On a gallium scan, up to 90% of hepatocellular carcinomas (HCCs) demonstrate uptake of the radiopharmaceutical. Gallium may help distinguish regenerating nodules of cirrhosis from HCC, as regenerating nodules typically do not label with gallium.

On a liver-spleen scan, a sulfur-colloid study typically demonstrates an area of decreased labeling in HCC. Look for signs of cirrhosis, such as heterogeneous labeling of the liver with a large spleen and colloid shift to the bone marrow. Prominent left and caudate lobes of the liver are also signs of cirrhosis. A "cold" defect in the liver with signs of cirrhosis strongly suggests HCC.

Hepatobiliary scans can show labeling of HCC due to the presence of hepatocytes. HCC may have no uptake initially but may show delayed uptake as the rest of the normal liver clears. This is related to malignant hepatocytes, which are hypofunctional relative to normal hepatocytes.

Positron emission tomography with fluorodeoxyglucose (FDG-PET) is primarily useful in assessing the degree of differentiation and in staging moderately and poorly differentiated tumors, rather than in primary lesion detection.

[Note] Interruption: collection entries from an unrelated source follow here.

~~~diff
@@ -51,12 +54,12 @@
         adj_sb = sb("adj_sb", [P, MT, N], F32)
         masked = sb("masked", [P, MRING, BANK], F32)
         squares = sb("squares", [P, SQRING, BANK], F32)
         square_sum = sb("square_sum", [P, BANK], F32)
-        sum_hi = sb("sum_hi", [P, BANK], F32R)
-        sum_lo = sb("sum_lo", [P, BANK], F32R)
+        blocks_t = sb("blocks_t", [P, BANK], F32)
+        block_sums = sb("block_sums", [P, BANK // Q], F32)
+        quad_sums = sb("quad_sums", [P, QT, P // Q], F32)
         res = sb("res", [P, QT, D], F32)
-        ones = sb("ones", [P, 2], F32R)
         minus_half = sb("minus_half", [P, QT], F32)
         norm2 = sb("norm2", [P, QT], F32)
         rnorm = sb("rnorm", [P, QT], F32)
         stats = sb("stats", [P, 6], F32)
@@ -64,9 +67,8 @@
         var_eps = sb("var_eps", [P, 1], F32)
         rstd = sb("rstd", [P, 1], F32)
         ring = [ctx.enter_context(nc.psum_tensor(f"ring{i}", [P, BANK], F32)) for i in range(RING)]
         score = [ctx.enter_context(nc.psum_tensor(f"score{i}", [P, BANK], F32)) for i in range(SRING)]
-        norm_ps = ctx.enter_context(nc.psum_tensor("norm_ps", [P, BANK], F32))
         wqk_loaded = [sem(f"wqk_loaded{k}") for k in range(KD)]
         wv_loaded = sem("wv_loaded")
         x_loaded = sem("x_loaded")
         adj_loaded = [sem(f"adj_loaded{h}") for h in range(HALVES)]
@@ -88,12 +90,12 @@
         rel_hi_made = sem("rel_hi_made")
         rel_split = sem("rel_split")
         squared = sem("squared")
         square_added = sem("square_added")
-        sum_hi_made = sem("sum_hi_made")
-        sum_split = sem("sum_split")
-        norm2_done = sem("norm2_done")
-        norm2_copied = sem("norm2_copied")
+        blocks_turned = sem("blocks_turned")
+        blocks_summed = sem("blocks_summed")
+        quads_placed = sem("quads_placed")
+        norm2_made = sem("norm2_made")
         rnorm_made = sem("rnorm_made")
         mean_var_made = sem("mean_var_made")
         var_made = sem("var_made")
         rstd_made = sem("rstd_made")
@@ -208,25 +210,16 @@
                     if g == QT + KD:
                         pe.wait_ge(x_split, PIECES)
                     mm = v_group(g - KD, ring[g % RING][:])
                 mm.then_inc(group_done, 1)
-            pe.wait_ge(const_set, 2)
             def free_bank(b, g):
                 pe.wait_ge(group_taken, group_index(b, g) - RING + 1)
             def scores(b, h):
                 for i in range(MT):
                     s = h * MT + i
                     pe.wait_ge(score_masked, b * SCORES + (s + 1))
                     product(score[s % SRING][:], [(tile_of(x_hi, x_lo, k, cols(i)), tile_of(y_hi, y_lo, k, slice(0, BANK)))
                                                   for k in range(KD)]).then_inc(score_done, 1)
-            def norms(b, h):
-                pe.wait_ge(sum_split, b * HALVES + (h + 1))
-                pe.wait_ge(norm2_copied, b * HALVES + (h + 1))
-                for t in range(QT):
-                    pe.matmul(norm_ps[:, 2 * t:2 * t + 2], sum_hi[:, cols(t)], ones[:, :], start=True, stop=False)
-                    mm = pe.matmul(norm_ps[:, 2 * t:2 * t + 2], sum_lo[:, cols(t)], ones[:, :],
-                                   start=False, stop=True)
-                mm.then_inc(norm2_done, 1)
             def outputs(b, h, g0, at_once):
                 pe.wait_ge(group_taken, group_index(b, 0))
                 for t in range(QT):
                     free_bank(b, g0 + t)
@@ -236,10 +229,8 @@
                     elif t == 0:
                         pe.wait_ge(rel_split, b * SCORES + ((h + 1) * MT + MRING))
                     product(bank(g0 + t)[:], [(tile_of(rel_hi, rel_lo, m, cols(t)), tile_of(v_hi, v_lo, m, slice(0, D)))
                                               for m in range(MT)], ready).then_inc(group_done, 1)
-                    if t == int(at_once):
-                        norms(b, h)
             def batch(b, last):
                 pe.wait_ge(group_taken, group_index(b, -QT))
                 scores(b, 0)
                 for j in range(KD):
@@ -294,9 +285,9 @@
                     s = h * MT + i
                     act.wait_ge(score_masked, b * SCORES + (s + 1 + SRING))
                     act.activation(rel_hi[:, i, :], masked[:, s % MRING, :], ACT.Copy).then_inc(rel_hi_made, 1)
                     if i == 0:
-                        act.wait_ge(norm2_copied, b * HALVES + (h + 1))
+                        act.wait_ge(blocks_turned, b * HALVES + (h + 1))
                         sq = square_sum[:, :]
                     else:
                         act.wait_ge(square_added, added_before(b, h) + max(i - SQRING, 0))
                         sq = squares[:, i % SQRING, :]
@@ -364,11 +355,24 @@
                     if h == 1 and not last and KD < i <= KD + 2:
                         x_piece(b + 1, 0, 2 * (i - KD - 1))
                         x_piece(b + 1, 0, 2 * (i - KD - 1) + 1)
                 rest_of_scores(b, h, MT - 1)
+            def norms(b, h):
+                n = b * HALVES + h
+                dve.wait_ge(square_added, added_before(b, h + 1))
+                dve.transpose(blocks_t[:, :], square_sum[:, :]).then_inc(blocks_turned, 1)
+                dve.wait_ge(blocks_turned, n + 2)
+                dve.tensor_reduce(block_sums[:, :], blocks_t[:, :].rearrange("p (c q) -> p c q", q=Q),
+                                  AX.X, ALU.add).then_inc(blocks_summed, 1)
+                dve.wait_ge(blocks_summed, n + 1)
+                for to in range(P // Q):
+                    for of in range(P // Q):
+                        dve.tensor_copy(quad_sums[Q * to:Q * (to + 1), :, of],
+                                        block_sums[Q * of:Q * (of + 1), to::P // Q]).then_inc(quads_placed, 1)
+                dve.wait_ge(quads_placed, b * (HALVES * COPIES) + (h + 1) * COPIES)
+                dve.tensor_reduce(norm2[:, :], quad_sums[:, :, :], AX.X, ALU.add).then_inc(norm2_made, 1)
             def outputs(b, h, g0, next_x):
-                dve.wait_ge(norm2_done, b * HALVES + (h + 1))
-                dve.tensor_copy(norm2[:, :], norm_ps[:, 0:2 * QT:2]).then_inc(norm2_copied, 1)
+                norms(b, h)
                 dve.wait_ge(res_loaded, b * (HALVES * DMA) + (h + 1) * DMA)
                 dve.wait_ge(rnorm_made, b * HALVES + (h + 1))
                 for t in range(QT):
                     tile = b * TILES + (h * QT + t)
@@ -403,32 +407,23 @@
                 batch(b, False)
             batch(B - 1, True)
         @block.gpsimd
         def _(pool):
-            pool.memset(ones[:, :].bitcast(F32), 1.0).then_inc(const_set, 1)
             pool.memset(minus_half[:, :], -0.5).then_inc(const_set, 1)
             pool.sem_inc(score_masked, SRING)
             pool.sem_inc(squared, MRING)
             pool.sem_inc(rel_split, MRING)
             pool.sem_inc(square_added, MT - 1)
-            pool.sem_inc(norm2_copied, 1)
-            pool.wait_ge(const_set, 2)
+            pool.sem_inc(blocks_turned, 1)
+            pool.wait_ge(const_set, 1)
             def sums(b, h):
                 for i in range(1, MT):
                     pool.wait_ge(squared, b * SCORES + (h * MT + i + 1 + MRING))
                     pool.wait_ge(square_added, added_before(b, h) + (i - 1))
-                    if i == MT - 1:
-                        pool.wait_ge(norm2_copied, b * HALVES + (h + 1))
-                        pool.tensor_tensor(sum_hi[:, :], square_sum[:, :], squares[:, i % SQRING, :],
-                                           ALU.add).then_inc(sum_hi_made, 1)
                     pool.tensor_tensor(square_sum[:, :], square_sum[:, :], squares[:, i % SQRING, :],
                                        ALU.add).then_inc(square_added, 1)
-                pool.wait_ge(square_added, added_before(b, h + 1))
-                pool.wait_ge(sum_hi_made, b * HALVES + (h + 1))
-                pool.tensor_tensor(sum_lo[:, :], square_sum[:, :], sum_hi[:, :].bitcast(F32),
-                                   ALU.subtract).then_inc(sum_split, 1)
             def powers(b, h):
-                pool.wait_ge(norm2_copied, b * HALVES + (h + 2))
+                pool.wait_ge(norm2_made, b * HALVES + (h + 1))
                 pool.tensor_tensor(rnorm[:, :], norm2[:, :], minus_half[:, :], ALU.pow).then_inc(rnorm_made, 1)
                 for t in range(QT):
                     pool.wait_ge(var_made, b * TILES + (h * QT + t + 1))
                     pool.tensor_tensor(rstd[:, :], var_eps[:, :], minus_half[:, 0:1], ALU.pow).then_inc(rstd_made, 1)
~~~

Sensitivity of FDG-PET for the detection of HCC is 50-70%. This limited sensitivity is due to the low level of FDG uptake in well-differentiated tumors; however, FDG-PET may be superior to CT in detecting extrahepatic spread.

On a gallium scan, the liver normally labels early and may obscure HCC labeling. Differential diagnoses of a mass that shows labeling in the liver include other types of malignancy and infection.